We use the open source software Matomo to analyse and statistically evaluate the use of the website. No cookies are used for this purpose (see section 5). The information is used to evaluate the use of the website and to enable us to design our website in line with requirements. The information is not passed on to third parties.
Under no circumstances will the IP address be linked to other data relating to the user. The IP addresses are anonymised so that an allocation is not possible (IP masking).

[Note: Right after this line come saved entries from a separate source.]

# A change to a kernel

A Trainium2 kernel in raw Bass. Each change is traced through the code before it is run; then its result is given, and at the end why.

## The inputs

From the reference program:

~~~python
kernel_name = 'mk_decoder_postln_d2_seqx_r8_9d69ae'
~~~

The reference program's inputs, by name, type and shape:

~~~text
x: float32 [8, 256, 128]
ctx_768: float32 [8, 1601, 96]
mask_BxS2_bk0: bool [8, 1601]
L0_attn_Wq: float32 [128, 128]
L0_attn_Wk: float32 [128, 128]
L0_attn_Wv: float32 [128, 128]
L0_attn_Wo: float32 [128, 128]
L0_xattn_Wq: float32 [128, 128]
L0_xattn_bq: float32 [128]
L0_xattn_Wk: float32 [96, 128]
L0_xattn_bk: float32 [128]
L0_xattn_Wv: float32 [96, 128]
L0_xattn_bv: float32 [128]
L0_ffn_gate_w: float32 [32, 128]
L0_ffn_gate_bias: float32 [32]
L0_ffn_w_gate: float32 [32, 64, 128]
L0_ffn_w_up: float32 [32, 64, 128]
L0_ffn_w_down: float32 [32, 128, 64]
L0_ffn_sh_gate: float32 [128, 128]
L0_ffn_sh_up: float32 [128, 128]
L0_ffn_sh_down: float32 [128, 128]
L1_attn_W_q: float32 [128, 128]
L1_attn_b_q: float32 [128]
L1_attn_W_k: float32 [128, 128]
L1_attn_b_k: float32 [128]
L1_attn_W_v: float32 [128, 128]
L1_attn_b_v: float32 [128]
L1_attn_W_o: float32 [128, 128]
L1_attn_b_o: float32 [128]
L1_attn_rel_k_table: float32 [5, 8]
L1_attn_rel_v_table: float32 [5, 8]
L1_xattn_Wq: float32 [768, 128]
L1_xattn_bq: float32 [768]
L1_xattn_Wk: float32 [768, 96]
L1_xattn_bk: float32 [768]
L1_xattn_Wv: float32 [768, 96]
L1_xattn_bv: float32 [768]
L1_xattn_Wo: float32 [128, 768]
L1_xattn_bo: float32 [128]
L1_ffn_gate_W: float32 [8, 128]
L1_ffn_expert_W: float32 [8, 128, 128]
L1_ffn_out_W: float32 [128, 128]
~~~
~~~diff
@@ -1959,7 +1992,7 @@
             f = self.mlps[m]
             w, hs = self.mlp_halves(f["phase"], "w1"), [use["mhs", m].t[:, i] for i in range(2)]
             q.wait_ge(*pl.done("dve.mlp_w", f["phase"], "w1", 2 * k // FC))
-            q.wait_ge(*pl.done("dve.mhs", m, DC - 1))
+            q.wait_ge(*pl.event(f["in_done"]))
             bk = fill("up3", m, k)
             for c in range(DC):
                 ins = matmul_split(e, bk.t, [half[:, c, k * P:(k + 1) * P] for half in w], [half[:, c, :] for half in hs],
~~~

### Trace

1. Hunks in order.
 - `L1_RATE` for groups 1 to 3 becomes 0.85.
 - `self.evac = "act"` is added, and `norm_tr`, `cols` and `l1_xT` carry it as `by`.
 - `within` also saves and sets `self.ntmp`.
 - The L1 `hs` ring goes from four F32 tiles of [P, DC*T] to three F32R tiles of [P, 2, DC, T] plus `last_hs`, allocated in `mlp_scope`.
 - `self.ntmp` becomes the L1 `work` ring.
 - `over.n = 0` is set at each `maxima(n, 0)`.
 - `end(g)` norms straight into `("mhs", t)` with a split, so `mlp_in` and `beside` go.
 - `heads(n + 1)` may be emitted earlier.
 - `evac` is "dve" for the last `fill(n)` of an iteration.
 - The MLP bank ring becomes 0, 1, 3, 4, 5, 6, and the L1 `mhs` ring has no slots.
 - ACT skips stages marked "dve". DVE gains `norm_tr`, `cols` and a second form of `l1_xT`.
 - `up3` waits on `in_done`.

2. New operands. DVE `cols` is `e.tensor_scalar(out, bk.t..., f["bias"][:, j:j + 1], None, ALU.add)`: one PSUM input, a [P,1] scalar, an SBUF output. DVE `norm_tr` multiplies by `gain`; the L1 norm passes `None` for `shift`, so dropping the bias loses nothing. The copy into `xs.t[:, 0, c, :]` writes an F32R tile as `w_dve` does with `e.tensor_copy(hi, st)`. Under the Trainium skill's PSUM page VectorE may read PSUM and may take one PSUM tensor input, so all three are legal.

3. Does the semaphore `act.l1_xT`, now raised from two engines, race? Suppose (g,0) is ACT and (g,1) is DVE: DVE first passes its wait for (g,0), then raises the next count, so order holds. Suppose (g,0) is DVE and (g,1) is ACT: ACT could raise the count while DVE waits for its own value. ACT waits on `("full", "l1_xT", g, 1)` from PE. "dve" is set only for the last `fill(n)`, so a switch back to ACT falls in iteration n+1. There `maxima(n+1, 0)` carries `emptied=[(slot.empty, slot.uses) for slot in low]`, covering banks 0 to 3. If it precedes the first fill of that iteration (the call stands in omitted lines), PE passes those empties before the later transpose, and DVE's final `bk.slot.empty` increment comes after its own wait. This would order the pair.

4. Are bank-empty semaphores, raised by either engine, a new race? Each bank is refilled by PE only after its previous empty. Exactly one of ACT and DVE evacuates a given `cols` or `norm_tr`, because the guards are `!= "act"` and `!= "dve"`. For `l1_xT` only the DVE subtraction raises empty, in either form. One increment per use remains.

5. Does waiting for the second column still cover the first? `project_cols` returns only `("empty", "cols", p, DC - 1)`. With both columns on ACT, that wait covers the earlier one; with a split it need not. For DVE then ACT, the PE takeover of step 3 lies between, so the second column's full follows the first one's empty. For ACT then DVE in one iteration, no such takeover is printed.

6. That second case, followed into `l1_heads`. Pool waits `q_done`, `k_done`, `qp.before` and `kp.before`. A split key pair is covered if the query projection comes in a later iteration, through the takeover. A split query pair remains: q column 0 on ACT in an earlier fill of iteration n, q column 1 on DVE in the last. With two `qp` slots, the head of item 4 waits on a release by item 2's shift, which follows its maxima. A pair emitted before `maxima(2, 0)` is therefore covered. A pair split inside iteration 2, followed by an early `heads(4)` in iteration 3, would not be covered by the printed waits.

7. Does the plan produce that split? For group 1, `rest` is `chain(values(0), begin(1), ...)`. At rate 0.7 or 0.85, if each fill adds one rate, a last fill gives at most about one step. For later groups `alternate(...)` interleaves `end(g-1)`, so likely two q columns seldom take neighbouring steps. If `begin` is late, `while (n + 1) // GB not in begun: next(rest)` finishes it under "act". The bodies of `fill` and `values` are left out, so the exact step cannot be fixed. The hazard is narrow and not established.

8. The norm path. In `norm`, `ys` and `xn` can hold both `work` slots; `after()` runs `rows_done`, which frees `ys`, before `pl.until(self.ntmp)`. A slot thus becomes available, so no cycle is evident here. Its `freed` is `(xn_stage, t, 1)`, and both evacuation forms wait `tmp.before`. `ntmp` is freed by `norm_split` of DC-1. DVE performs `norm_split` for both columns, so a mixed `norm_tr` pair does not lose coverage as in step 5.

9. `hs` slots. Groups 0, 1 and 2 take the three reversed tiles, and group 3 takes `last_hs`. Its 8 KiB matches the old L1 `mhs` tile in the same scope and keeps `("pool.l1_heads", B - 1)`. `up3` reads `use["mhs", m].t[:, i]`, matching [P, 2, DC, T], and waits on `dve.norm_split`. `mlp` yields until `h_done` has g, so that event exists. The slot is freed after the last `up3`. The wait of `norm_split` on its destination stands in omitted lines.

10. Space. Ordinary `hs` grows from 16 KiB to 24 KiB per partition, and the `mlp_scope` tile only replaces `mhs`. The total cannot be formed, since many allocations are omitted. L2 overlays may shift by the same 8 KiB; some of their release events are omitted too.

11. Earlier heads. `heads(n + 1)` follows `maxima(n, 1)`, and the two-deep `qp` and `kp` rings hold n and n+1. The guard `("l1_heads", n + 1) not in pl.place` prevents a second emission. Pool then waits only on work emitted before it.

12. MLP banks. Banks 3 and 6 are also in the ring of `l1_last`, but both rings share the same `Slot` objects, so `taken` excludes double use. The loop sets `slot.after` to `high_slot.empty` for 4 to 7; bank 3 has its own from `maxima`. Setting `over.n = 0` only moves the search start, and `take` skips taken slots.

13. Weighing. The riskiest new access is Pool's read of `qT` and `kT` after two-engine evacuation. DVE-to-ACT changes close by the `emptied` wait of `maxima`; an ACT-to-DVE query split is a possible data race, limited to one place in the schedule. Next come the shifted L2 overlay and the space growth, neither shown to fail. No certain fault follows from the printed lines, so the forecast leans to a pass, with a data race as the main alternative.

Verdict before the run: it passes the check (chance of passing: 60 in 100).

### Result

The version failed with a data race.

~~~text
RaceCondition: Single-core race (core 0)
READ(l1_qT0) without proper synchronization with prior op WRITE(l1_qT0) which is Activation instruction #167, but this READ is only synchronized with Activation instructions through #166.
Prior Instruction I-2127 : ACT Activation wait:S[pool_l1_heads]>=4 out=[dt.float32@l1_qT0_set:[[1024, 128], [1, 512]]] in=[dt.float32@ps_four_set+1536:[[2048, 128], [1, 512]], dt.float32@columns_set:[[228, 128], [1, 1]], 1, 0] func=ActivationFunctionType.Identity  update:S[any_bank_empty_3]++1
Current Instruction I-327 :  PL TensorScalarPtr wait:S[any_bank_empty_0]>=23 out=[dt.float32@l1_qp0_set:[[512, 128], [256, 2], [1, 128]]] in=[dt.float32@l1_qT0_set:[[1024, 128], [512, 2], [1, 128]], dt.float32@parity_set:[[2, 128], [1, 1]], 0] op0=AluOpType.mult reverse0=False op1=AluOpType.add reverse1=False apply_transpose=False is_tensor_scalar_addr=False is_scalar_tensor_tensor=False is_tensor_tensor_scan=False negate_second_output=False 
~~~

In the following, you can use the tracking opt-out option of Matomo to prevent the analysis of your actions performed on this website.
7. Data Subject Rights:
You have the right:
- In accordance with Art. 15 GDPR, to request information about your personal data processed by us. In particular, you can request information about the processing purposes, the category of personal data, the categories of recipients to whom your data has been or will be disclosed, the planned storage period, the existence of a right to rectification, erasure, restriction of processing or objection, the existence of a right of complaint, the origin of your data if it has not been collected by us, as well as the existence of automated decision-making, including profiling, and, if applicable, meaningful information about its details;
- In accordance with Art. 16 GDPR, to demand the immediate correction of inaccurate or incomplete personal data stored by us;
- In accordance with Article 17 of the Regulation, to request the erasure of your personal data stored by us, unless the processing is necessary for the exercise of the right to freedom of expression and information, for compliance with a legal obligation, for reasons of public interest, or for the establishment, exercise or defence of legal claims;
- In accordance with Art. 18 GDPR, to request the restriction of the processing of your personal data, insofar as the accuracy of the data is disputed by you, the processing is unlawful, but you object to its erasure and we no longer require the data, but you need it for the assertion, exercise or defence of legal claims or you have objected to the processing in accordance with Art. 21 GDPR;
- In accordance with Art. 20 GDPR, to receive your personal data that you have provided to us in a structured, common and machine-readable format or to request that it be transferred to another controller;
- In accordance with Art. 7 (3) GDPR, to revoke your consent at any time. This has the consequence that we may no longer continue the data processing based on this consent in the future; and
- In accordance with Art. 77 GDPR, to complain to a supervisory authority. As a rule, you can contact the supervisory authority of your usual place of residence or workplace or our registered office for this purpose.
9. Right of objection:
Insofar as your personal data is processed on the basis of legitimate interests pursuant to Art. 6 (1) p. 1 lit. f GDPR, you have the right to object to the processing of your personal data pursuant to Art. 21 GDPR, insofar as there are grounds for doing so that arise from your particular situation or the objection is directed against direct advertising. In the latter case, you have a general right of objection, which is implemented by us without specifying a particular situation. If you would like to make use of your right of revocation or objection, an email to email@example.com is sufficient.
10 Data security:
We use the widespread SSL procedure (Secure Socket Layer) during your visit to my7steps.de. As a rule, this is a 256-bit encryption. If your browser does not support 256-bit encryption, we use 128-bit v3 technology instead. You can tell whether an individual page of our website is encrypted by the closed key or lock symbol in the status bar of your browser. We also use appropriate technical and organisational security measures to protect your data against accidental or intentional manipulation, partial or complete loss, destruction or against unauthorised access by third parties. Our security measures are continuously improved in line with technological developments.